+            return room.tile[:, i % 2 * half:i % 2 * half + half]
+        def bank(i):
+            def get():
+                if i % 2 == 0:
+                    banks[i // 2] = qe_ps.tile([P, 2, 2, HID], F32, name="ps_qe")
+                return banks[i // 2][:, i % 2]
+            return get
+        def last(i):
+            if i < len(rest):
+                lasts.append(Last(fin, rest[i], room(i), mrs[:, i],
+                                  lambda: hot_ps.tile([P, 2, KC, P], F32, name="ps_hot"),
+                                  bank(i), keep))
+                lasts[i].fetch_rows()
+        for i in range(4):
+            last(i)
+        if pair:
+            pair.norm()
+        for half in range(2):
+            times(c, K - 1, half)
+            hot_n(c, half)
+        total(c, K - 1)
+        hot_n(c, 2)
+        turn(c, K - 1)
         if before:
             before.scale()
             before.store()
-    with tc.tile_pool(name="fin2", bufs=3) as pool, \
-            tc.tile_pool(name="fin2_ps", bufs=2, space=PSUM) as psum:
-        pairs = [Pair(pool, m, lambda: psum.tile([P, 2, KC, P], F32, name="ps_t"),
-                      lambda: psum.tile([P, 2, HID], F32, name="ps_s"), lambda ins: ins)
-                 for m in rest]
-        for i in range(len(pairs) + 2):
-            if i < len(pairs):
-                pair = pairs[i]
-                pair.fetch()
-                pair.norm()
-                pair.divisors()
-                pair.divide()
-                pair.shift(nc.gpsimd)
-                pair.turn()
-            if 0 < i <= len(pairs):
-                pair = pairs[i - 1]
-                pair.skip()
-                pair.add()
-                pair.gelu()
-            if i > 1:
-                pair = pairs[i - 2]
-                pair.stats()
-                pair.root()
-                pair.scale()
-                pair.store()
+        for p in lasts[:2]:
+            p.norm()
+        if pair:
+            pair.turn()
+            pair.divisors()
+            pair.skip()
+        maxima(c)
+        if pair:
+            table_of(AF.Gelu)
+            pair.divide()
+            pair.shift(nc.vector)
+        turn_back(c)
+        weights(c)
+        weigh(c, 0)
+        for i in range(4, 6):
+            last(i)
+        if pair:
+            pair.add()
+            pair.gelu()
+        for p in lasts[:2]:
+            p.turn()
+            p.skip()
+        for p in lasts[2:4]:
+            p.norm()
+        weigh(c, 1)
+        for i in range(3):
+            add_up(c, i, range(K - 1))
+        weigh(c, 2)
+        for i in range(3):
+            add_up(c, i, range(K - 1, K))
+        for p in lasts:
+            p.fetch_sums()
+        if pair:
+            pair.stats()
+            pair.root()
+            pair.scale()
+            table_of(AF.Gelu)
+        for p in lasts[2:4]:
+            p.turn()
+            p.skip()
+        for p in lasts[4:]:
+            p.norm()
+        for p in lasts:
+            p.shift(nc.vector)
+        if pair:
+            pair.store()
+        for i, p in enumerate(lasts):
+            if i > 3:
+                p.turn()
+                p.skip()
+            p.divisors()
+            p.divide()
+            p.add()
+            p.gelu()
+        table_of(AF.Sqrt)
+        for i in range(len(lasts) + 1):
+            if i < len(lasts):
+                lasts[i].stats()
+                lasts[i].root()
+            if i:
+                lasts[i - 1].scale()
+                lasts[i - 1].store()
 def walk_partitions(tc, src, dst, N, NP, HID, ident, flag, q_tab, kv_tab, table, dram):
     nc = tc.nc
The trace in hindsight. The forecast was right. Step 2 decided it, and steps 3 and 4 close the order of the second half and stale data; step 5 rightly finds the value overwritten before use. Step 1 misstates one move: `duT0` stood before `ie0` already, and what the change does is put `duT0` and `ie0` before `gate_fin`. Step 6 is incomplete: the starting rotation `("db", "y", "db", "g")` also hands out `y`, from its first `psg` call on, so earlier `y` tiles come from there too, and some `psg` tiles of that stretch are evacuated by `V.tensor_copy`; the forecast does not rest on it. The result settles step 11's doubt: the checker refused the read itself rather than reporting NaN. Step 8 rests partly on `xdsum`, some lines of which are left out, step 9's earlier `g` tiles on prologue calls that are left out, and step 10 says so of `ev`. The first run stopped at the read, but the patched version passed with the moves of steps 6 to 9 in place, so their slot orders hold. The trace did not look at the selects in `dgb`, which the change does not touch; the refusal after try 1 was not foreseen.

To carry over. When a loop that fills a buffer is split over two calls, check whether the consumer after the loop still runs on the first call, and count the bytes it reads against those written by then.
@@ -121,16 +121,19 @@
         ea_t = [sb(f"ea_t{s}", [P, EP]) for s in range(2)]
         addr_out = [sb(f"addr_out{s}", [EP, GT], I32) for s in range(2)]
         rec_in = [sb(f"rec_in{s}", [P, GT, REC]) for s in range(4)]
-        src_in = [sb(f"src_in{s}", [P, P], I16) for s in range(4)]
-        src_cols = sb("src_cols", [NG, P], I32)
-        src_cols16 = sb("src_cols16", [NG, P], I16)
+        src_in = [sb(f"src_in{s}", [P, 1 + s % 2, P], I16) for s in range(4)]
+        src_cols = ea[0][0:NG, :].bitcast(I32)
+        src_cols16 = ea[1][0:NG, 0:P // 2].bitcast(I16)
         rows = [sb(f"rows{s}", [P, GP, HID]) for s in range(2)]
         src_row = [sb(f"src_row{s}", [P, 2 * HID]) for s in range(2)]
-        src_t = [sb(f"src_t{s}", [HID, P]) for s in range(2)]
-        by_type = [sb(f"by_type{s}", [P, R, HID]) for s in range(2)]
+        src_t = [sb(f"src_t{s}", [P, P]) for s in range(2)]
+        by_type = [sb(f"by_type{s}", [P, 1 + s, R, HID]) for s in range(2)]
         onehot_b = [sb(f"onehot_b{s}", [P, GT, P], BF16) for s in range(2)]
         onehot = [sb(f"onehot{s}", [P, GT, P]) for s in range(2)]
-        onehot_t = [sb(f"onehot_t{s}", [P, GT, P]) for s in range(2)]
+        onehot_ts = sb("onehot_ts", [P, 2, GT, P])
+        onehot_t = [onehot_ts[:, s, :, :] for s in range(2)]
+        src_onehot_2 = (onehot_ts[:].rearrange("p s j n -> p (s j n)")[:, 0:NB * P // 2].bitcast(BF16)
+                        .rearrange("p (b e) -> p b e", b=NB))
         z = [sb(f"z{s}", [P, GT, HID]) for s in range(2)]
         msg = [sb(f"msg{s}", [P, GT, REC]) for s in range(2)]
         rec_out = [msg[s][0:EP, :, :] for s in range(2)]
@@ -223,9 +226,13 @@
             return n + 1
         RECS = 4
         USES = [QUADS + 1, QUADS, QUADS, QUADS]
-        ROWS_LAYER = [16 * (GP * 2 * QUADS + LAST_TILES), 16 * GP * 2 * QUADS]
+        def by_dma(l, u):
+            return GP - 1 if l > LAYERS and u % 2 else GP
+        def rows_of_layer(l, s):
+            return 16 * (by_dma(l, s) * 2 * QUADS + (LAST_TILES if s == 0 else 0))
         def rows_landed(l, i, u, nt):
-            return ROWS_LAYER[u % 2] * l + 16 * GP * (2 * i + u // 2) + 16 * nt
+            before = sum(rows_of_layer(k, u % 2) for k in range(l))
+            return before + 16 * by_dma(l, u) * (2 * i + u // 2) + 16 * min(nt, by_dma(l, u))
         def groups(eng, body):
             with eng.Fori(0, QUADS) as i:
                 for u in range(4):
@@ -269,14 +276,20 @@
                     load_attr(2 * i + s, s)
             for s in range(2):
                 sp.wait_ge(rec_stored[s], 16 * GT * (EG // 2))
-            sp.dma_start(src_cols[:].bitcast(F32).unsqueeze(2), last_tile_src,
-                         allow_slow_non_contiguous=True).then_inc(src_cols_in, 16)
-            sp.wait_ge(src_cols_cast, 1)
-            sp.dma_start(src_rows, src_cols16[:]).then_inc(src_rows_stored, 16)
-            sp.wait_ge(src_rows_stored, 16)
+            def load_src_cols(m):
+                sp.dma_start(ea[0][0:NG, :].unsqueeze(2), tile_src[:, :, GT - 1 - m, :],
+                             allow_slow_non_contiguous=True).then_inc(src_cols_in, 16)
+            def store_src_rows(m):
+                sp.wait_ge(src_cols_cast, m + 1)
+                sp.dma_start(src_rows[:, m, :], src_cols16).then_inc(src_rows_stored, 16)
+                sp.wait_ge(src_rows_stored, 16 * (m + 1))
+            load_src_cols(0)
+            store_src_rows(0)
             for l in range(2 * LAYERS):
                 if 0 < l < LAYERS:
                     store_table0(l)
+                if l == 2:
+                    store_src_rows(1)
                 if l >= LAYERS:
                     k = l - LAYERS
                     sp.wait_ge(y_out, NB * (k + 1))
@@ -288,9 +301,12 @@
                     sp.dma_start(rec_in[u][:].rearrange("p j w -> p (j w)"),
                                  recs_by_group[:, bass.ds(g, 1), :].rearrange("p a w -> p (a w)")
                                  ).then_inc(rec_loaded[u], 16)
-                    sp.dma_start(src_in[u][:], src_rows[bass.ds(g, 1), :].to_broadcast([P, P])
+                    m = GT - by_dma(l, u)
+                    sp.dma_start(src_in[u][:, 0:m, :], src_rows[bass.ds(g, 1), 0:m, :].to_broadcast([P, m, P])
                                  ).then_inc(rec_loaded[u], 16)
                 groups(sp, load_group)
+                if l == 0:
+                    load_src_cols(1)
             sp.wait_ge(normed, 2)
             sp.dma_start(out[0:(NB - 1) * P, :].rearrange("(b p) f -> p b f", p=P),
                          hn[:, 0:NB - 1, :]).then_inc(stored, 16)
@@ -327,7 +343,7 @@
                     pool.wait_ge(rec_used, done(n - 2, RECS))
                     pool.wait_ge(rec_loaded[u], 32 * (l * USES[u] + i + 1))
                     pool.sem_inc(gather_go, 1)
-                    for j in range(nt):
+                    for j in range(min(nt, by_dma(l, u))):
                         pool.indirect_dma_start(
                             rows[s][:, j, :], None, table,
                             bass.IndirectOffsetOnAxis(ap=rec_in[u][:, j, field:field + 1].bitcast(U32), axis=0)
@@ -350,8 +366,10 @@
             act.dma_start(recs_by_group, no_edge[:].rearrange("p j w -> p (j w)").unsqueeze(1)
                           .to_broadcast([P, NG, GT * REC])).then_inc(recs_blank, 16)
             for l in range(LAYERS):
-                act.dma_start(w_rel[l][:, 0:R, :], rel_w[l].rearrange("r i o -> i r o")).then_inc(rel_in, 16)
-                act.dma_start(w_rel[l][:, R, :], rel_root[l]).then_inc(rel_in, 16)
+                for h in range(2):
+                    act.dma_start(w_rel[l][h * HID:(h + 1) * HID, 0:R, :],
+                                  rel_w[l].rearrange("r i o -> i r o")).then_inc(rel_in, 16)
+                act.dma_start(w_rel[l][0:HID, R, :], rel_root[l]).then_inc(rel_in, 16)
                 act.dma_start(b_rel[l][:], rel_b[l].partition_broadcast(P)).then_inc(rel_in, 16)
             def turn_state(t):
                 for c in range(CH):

*Prompt*:
Which lines in the data above contain "psum"? Show each one.

*Result*:
-            tc.tile_pool(name="fin2_ps", bufs=2, space=PSUM) as psum:
-        pairs = [Pair(pool, m, lambda: psum.tile([P, 2, KC, P], F32, name="ps_t"),
-                      lambda: psum.tile([P, 2, HID], F32, name="ps_s"), lambda ins: ins)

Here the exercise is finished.